The batteries of Examples 1 and 2 also have excellent battery performance, as is clear from the comparison with the battery of Comparative Example 1 in which the second electrolyte is not used. No decrease in battery performance as in the battery of Comparative Example 2 was observed.

[0053]

As described in the foregoing, in the present invention, without lowering the batteries performance, it was possible to shorten the injection time of the electrolyte into the battery.

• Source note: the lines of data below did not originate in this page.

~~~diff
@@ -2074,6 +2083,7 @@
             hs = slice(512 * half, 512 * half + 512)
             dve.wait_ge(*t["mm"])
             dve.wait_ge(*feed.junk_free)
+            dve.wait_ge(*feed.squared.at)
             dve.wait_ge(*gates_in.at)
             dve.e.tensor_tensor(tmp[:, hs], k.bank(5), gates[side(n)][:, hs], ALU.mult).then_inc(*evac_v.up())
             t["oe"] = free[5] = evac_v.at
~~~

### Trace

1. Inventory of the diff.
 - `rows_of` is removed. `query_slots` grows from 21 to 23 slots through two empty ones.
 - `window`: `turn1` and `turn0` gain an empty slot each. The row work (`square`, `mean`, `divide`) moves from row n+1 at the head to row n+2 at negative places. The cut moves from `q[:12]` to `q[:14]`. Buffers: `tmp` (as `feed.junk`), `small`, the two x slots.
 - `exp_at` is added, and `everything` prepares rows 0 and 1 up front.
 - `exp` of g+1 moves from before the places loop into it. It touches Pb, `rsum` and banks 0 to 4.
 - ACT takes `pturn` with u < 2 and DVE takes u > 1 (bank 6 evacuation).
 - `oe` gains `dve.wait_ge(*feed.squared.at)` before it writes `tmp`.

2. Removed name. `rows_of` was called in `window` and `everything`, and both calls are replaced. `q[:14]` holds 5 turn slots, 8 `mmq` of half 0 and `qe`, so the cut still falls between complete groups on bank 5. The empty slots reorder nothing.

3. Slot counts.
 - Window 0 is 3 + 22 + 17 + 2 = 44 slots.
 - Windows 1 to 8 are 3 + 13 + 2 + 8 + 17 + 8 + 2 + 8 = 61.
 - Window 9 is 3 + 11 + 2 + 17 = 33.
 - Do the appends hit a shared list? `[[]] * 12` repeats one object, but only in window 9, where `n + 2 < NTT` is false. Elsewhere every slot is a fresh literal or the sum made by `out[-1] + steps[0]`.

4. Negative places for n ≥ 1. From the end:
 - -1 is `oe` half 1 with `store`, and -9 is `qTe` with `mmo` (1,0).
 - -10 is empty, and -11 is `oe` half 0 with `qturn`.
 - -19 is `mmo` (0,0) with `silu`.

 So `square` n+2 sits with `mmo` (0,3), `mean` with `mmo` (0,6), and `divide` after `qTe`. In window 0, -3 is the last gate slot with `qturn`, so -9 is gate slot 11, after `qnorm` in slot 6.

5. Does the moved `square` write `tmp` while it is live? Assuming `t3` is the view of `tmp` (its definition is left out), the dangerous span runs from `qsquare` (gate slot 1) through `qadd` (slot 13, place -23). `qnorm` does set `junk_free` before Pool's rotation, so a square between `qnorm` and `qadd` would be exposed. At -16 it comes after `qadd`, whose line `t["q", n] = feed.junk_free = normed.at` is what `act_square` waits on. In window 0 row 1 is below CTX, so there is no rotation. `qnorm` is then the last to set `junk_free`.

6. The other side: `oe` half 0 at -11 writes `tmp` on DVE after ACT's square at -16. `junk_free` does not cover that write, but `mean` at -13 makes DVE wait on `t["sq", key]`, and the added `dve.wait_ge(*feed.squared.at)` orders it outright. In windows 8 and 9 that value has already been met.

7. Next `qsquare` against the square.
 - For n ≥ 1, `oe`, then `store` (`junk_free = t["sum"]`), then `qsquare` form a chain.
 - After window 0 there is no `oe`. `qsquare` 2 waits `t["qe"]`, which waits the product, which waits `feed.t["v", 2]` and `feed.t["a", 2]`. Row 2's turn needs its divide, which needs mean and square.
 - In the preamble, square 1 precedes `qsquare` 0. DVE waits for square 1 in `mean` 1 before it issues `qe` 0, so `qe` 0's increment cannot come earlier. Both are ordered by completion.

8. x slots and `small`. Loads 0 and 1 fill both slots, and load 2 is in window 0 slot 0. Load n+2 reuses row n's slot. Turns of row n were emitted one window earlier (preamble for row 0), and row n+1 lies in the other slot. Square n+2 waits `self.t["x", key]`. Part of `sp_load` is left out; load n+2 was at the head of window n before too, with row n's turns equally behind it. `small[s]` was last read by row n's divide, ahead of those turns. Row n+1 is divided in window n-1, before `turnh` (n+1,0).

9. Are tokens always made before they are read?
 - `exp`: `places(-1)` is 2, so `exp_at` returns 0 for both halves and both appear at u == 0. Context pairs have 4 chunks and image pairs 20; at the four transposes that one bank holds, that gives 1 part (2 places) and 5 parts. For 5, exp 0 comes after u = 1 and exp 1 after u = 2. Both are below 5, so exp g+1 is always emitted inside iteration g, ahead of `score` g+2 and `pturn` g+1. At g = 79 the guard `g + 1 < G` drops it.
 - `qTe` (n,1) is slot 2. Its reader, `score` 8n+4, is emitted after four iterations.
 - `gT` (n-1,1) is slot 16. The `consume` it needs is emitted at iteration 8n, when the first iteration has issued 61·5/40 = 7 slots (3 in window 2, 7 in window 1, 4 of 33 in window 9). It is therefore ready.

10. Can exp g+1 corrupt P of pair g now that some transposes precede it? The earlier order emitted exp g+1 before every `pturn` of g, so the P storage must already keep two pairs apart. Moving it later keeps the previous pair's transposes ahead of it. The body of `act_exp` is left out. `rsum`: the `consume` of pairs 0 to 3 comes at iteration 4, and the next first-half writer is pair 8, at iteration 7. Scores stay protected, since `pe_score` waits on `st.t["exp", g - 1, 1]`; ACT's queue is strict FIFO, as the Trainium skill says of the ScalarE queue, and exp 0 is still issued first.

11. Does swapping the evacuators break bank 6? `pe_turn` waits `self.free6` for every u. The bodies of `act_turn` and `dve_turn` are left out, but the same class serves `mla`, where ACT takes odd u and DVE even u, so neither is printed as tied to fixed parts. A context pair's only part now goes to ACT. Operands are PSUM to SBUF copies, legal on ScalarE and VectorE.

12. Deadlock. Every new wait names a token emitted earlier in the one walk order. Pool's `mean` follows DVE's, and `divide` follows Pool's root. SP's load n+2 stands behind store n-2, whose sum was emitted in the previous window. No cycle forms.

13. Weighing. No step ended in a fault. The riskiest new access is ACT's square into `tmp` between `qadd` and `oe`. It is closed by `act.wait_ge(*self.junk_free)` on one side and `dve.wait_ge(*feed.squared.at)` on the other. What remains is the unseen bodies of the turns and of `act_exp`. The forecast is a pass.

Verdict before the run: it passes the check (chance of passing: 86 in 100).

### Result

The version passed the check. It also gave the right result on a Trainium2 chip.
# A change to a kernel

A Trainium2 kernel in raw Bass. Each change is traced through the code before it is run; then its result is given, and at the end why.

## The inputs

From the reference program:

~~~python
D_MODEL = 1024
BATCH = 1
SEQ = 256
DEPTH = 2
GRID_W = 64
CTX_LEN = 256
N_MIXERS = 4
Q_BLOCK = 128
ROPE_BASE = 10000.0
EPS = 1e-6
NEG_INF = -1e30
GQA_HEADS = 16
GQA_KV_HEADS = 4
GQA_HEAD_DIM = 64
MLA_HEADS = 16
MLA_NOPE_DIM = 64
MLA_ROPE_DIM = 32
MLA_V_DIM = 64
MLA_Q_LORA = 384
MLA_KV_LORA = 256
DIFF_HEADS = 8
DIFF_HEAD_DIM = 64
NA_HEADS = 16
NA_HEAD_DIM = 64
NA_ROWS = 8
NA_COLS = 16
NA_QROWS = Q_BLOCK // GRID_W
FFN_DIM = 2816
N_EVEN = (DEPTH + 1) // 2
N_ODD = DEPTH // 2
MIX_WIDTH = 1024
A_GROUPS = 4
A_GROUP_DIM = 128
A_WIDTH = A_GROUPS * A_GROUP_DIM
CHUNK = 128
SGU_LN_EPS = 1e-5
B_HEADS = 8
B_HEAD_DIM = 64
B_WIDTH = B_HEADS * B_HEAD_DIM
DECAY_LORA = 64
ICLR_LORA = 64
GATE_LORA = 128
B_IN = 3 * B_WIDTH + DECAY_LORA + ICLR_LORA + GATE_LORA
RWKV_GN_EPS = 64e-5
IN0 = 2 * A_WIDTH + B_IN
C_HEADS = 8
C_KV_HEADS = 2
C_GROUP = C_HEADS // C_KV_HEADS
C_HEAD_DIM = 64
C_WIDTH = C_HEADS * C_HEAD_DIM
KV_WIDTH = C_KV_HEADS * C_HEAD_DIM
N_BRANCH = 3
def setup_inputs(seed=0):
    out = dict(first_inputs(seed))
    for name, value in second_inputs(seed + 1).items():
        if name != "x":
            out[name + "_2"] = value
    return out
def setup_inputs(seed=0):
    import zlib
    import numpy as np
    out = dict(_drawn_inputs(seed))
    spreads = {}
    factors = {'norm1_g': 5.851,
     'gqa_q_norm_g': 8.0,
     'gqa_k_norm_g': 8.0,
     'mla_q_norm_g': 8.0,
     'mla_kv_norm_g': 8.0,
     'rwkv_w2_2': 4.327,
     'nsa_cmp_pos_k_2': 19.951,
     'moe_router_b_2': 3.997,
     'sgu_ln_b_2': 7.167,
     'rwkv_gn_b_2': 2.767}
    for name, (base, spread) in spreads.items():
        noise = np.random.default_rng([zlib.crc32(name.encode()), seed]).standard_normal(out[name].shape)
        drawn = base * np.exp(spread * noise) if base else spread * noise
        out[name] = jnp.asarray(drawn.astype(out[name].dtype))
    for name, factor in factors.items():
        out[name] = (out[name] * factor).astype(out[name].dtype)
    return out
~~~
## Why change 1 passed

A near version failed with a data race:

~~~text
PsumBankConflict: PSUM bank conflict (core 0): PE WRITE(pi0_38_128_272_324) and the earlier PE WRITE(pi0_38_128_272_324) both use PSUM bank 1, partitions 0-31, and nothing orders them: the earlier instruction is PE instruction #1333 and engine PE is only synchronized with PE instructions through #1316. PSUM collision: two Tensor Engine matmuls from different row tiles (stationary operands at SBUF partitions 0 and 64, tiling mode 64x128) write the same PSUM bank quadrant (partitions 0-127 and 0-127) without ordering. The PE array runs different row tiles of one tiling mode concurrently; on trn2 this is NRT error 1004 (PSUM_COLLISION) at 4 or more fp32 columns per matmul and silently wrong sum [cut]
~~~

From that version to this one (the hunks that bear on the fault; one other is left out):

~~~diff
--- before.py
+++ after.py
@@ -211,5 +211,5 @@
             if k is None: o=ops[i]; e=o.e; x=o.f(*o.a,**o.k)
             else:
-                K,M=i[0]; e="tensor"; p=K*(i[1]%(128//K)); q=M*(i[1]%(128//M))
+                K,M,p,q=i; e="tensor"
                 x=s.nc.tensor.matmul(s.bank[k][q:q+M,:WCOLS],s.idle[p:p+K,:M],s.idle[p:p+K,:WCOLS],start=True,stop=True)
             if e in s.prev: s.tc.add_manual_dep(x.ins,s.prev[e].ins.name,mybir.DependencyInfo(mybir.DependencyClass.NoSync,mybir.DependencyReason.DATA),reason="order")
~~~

[Brief description of the drawings]

FIG. 1 is a cross-sectional view schematically showing one example of an organic electrolyte battery according to the present invention.

[Explanation of symbols]

 DESCRIPTION OF SYMBOLS 1 Positive electrode 2 Negative electrode 3 Separator 4 Electrolyte

Continuation of front page (56) References JP-A-4-47677 (JP, A) JP-A-5-47417 (JP, A) JP-A-5-74491 (JP, A) JP-A-5-326016 (JP) , A) (58) Field surveyed (Int.Cl. ⁷ , DB name) H01M 10/40 H01M 6/16

Claims (3)

(57) [Claims] 1. An organic electrolyte battery comprising a negative electrode, a positive electrode and an electrolyte, wherein -SO _2-
A second electrolyte comprising a bond or -CO- bond and an alkali metal or alkaline earth metal salt having an alkyl group of 2 to 15 carbon atoms, -SO ₂ - bond or -CO- binding
Alkali having a lower molecular weight than the second electrolyte
Metal, alkaline earth metal or quaternary ammonium salts
An organic electrolyte battery using a first electrolyte comprising: 2. An organic electrode comprising a negative electrode, a positive electrode and an electrolyte.
In the electrolyte battery, carbonate is used as a solvent for the electrolytic solution.
, Esters and sulfolane
90% by volume or more of all solvents alone or as a mixture of two or more
Used, as an electrolyte of the electrolytic solution, -SO ₂ - bond, or -
A having a CO-bond and an alkyl group having 2 to 15 carbon atoms;
A second electrode comprising a salt of a alkali metal or alkaline earth metal
A first electrolyte having a molecular weight smaller than that of the second electrolyte;
An organic electrolyte battery using: 3. A first electrolyte of the electrolytic solution, A alkali metal,
3. The organic electrolyte battery according to claim 2, comprising a salt of an alkaline earth metal or a quaternary ammonium.